Si è costituita la originaria ricorrente, concludendo per l’infondatezza dell’appello e riproponendo i motivi assorbiti in primo grado (in particolare la denuncia di ulteriori varianti non consentite e, cioè, un’ulteriore scogliera nel tratto B-B, l’intasamento mediante calcestruzzo dei blocchi calcarei in aperto contrasto con le norme sull’ingegneria naturalistica e con il piano territoriale del Lazio, lo spostamento delle aree di cantiere in luoghi in cui, peraltro, è impossibile l’accesso ai mezzi pesanti; la carenza delle prescritte relazioni di calcolo e tecniche; il terzo motivo di ricorso, con cui si è lamentata la violazione dell’art. 6.5 del disciplinare e dell’art. 110 del d.lgs. n. 36 del 2023, non essendo sostenibile l’offerta in considerazione dell’aumento dei costi determinato proprio dalle varianti ed avendo il r.u.p. omesso la verifica di anomalia, nonostante ne sussistessero gli indici e non si ricadesse in una ipotesi di esclusione).

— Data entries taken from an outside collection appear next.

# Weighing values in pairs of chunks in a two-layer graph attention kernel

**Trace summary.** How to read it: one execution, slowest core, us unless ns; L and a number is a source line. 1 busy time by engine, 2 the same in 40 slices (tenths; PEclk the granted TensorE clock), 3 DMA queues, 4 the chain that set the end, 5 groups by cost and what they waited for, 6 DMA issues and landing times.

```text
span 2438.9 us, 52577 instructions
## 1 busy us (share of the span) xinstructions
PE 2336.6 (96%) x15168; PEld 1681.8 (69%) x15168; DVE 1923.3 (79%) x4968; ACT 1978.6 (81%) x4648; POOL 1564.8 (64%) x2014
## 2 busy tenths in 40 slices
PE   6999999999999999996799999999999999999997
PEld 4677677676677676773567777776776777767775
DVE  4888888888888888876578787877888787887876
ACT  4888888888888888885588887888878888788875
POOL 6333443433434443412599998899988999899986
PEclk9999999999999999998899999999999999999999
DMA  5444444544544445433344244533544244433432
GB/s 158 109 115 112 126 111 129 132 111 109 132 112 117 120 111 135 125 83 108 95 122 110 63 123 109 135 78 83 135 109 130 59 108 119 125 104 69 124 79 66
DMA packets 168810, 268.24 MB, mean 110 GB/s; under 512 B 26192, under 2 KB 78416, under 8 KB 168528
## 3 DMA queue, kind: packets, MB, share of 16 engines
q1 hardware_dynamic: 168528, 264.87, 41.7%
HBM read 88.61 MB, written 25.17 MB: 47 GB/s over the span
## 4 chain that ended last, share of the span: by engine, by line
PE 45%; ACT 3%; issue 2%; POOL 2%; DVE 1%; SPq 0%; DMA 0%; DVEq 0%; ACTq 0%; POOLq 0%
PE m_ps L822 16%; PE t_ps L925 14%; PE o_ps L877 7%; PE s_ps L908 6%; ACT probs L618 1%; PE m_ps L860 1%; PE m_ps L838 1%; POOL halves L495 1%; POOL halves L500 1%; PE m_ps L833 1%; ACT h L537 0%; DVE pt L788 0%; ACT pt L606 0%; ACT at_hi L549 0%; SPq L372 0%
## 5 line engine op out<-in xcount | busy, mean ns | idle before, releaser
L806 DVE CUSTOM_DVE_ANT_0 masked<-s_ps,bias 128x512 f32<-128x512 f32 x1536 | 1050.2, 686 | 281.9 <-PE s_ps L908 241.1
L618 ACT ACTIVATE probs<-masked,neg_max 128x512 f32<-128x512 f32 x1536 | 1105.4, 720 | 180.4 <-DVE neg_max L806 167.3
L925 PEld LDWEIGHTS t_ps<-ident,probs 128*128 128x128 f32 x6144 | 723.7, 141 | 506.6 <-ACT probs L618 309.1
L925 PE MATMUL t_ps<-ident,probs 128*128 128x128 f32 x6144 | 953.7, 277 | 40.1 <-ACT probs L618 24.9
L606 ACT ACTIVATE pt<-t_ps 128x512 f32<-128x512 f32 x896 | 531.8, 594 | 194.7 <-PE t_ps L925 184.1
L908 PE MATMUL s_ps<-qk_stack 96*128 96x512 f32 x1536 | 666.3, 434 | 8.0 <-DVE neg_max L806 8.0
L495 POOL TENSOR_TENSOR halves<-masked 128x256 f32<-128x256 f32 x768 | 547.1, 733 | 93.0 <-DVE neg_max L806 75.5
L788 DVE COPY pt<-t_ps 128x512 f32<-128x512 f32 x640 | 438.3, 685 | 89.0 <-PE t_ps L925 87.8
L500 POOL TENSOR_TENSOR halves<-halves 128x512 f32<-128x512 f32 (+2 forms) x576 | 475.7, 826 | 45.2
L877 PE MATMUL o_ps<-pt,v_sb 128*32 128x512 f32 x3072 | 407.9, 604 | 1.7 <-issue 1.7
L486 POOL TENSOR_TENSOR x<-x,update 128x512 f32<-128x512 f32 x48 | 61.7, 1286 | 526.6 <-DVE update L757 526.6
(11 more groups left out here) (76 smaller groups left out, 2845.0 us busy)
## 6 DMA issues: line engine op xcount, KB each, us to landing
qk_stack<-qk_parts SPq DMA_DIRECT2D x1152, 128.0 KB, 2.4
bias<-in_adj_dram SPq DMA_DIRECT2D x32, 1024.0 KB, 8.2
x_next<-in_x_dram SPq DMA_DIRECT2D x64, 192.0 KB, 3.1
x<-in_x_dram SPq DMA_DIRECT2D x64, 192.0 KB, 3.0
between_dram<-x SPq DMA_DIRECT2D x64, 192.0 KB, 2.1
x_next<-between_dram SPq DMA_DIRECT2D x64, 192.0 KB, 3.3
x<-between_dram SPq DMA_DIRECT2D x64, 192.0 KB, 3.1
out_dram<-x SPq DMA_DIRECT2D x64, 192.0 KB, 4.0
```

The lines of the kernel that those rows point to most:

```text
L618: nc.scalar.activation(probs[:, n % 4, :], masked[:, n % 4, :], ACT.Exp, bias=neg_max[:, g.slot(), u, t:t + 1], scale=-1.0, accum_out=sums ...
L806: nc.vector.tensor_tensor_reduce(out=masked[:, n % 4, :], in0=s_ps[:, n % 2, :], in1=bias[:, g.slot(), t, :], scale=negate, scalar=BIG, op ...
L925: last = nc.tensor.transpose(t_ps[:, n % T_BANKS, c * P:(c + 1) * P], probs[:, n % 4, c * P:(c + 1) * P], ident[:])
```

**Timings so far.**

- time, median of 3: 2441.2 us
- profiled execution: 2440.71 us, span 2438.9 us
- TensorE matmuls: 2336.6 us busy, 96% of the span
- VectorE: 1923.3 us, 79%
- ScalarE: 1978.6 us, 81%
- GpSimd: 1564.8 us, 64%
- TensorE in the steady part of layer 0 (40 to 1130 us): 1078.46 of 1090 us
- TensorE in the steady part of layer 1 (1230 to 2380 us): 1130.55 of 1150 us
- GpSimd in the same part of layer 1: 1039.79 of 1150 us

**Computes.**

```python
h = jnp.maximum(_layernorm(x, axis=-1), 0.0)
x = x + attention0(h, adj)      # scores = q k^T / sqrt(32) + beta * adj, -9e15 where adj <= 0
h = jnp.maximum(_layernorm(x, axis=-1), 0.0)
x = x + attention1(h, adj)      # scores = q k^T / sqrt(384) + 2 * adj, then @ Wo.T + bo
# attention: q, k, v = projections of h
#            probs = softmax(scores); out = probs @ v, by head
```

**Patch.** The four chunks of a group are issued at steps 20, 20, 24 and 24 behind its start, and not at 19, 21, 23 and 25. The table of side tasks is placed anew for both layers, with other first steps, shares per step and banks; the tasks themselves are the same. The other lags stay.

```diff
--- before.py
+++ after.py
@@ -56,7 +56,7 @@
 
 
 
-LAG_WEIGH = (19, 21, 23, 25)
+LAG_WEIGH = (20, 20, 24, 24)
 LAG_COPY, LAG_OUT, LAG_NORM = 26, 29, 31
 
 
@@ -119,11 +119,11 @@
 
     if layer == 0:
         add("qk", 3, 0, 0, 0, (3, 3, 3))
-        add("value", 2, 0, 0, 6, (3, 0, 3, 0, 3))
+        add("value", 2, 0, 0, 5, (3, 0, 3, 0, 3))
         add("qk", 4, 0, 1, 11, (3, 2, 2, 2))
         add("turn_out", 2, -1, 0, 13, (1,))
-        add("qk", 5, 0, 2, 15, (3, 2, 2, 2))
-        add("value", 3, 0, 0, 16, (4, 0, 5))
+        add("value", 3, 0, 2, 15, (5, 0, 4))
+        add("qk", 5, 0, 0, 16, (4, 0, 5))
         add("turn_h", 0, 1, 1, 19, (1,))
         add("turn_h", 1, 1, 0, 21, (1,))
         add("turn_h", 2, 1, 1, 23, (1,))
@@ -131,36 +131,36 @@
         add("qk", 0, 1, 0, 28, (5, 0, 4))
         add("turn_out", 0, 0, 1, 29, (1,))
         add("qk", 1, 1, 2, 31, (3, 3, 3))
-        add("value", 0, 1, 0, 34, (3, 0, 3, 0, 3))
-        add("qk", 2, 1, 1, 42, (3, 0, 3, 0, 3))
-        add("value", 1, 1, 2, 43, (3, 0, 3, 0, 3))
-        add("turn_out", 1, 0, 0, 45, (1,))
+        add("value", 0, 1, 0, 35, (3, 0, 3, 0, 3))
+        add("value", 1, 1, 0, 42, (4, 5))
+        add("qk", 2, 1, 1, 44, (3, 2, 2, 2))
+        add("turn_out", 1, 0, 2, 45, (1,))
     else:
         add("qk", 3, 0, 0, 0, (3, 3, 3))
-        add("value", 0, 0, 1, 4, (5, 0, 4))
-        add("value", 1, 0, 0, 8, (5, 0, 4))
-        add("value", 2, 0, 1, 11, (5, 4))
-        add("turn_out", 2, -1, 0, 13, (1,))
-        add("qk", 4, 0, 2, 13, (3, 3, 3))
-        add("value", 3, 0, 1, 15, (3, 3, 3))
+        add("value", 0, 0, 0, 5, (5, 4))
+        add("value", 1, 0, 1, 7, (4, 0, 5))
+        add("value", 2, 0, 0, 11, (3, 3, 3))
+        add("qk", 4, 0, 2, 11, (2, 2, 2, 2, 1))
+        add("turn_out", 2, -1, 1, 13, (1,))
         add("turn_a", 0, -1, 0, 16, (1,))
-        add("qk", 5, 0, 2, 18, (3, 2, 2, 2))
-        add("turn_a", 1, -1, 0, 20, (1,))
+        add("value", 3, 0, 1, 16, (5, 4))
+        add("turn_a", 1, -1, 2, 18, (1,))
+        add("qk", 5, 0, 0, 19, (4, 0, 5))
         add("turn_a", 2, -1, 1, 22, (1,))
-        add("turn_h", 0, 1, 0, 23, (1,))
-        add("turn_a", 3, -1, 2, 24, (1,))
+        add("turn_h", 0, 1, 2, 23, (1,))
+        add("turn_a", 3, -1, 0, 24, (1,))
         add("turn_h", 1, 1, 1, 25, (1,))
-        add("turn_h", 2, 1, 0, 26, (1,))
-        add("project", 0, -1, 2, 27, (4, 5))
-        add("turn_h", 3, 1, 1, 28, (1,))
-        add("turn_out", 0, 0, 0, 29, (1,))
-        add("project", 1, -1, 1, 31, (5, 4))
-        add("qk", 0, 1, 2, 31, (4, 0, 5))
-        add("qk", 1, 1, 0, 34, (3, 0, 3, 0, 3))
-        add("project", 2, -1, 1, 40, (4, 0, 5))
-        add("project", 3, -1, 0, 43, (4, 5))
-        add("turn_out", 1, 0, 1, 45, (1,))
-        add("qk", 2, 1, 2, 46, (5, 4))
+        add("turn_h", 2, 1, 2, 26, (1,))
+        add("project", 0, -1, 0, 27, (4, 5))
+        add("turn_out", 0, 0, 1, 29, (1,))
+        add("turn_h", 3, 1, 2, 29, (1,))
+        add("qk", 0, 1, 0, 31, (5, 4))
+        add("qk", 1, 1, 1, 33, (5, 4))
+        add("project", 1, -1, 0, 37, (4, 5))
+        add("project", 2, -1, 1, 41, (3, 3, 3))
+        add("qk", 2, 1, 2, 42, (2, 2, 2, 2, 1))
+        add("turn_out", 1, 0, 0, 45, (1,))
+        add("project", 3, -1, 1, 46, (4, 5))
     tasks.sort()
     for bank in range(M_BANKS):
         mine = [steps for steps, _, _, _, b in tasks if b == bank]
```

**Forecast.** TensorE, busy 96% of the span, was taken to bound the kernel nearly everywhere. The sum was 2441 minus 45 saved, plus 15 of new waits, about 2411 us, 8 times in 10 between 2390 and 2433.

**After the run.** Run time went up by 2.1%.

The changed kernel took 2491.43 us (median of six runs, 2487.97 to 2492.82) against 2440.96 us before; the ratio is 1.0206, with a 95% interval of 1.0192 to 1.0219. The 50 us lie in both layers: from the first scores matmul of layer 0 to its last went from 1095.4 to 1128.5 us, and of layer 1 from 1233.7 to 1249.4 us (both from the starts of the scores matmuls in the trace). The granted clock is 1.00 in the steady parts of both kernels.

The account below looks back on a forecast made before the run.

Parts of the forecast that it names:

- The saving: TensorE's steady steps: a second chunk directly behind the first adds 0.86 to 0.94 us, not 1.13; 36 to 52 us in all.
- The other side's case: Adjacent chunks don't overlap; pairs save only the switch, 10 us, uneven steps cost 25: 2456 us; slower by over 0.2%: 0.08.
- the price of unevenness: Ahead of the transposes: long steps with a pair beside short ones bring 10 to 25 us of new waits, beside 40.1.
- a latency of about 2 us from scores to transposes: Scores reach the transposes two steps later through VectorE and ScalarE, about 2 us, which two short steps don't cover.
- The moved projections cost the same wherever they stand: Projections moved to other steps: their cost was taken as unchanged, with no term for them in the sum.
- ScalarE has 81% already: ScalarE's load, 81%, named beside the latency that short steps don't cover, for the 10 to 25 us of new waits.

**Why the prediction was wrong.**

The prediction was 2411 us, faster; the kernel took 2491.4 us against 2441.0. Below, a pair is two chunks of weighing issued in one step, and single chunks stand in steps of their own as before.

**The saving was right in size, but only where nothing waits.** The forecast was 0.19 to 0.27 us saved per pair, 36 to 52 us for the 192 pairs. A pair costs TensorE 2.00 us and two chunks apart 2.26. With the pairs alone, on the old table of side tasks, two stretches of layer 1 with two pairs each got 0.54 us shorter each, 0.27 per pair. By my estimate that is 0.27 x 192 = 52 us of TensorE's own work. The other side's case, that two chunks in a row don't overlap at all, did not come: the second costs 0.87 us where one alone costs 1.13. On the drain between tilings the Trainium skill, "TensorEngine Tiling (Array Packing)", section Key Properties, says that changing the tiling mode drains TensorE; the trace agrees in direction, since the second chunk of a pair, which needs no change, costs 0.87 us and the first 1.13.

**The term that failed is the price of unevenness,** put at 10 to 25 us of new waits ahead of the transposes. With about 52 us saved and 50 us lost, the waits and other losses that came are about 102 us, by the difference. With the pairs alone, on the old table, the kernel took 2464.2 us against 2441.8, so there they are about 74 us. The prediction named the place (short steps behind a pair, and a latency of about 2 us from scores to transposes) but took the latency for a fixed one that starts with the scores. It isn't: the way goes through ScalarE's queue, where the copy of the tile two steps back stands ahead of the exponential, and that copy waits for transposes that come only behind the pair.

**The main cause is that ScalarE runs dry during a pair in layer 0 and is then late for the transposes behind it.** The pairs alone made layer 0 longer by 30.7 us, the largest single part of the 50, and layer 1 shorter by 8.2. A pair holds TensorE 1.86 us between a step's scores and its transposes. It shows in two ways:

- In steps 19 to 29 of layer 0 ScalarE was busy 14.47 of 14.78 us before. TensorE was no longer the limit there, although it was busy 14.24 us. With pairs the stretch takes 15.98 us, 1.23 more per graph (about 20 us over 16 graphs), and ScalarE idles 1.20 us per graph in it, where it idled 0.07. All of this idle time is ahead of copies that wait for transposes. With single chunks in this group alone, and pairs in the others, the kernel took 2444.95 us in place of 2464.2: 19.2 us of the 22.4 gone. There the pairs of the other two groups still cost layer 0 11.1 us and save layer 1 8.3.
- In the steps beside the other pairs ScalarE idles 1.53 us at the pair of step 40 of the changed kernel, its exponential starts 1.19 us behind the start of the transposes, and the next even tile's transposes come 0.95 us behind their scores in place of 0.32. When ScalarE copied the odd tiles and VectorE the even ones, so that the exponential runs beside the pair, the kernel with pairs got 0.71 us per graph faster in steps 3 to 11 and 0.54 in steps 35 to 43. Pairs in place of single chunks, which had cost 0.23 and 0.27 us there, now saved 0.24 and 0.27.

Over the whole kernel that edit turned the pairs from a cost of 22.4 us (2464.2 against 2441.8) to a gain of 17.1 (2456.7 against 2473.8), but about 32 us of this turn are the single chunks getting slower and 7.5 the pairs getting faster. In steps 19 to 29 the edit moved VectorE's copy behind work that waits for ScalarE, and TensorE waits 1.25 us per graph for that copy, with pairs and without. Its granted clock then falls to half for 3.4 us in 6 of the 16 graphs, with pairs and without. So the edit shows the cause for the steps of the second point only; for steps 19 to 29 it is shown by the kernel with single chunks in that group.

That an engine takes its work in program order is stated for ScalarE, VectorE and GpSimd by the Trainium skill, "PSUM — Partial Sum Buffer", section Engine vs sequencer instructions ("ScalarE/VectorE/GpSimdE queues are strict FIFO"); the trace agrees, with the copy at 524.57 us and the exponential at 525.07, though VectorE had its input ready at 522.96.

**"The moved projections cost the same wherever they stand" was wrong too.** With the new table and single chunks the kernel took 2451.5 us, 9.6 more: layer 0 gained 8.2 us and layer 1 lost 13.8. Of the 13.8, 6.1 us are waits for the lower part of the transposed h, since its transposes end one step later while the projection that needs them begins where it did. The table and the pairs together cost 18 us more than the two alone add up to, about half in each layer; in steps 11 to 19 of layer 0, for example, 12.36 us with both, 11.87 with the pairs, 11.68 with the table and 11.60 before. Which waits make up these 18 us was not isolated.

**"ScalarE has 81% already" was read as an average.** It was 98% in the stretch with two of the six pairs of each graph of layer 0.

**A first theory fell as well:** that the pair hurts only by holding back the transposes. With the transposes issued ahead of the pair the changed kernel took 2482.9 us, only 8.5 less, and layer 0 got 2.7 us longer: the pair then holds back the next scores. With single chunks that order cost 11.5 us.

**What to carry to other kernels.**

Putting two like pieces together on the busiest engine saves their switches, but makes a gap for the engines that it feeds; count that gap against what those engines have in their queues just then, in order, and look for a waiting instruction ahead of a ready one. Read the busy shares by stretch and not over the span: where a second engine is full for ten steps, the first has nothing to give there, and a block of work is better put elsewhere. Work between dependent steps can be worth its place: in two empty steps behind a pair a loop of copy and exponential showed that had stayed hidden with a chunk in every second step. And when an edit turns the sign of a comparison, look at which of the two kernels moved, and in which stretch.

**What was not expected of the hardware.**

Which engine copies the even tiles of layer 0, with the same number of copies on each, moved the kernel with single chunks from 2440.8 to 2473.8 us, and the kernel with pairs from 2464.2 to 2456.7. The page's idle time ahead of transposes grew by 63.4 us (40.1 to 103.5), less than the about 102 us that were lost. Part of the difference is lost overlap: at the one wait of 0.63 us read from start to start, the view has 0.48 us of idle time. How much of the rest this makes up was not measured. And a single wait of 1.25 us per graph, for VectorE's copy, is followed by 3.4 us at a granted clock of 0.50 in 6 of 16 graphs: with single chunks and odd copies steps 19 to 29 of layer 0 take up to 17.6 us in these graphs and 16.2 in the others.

All’udienza pubblica del 19 febbraio 2026, previo scambio di ulteriori memorie, la causa è stata trattenuta in decisione.
DIRITTO
3.L’appello è fondato.
3.1. Effettivamente il giudice di primo grado è incorso in una violazione dei criteri ermeneutici a cui sono soggetti gli atti di gara – in particolare del criterio letterale e di quello sistematico, anche alla luce del principio della buona fede (sull’applicazione agli atti di gara delle regole ermeneutiche in materia contrattuale ed in particolare delle regole di cui agli artt. 1362 e 1363 c.c.: v. tra le tante Cons. Stato, 21 ottobre 2025, n. 8155 e 20 ottobre 2025, n. 8114, in cui si precisa che deve reputarsi preferibile, a tutela dell’affidamento dei destinatari e dei canoni di trasparenza e par condicio, l’interpretazione letterale, evitando che in sede interpretativa si possano integrare le regole di gara). Difatti, il testo del disciplinare di gara è chiaro nell’ammettere esplicitamente che i partecipanti alla gara formulino varianti al progetto esecutivo.
In particolare l’art. 2.4.1. del disciplinare di gara è specificamente rubricato ammissibilità varianti e stabilisce che le varianti sono ammesse nei limiti dei criteri e sub -criteri dell’offerta tecnica - tra cui il criterio sub a, consistente nel pregio tecnico, che è comprensivo, come risulta dai tre sub-criteri, di tutti i miglioramenti delle opere di regimazione idraulica e di consolidamento delle spone e dell’alveo delle acque, oltre che di tutti gli interventi di minimizzazione di impatto ambientale. Parimenti l’art. 4.1 lett. d conferma che l’offerta tecnica può prevedere varianti al progetto a base di gara, pur precisando che tali varianti devono necessariamente essere migliorative e non peggiorative del progetto e ponendo alcuni limiti invalicabili (localizzazione dei manufatti; assetto plano volumetrico, sagoma e area di sedime; altezza e articolazione dei manufatti; destinazioni d’uso del manufatto; destinazioni d’uso specifiche degli spazi, salvo razionalizzazioni e miglioramenti; occupazione di aree di privati; indici prestazionali degli elementi tecnici previsti dal progetto a base di gara, che costituiscono requisiti tecnici minimi inderogabili), ulteriormente specificati anche nella successiva lett. e, che esclude le offerte in contrasto, oltre che con la lett. d, con il progetto, con la normativa vigente o per cui non possono essere ottenute le necessarie autorizzazioni o titoli edilizi.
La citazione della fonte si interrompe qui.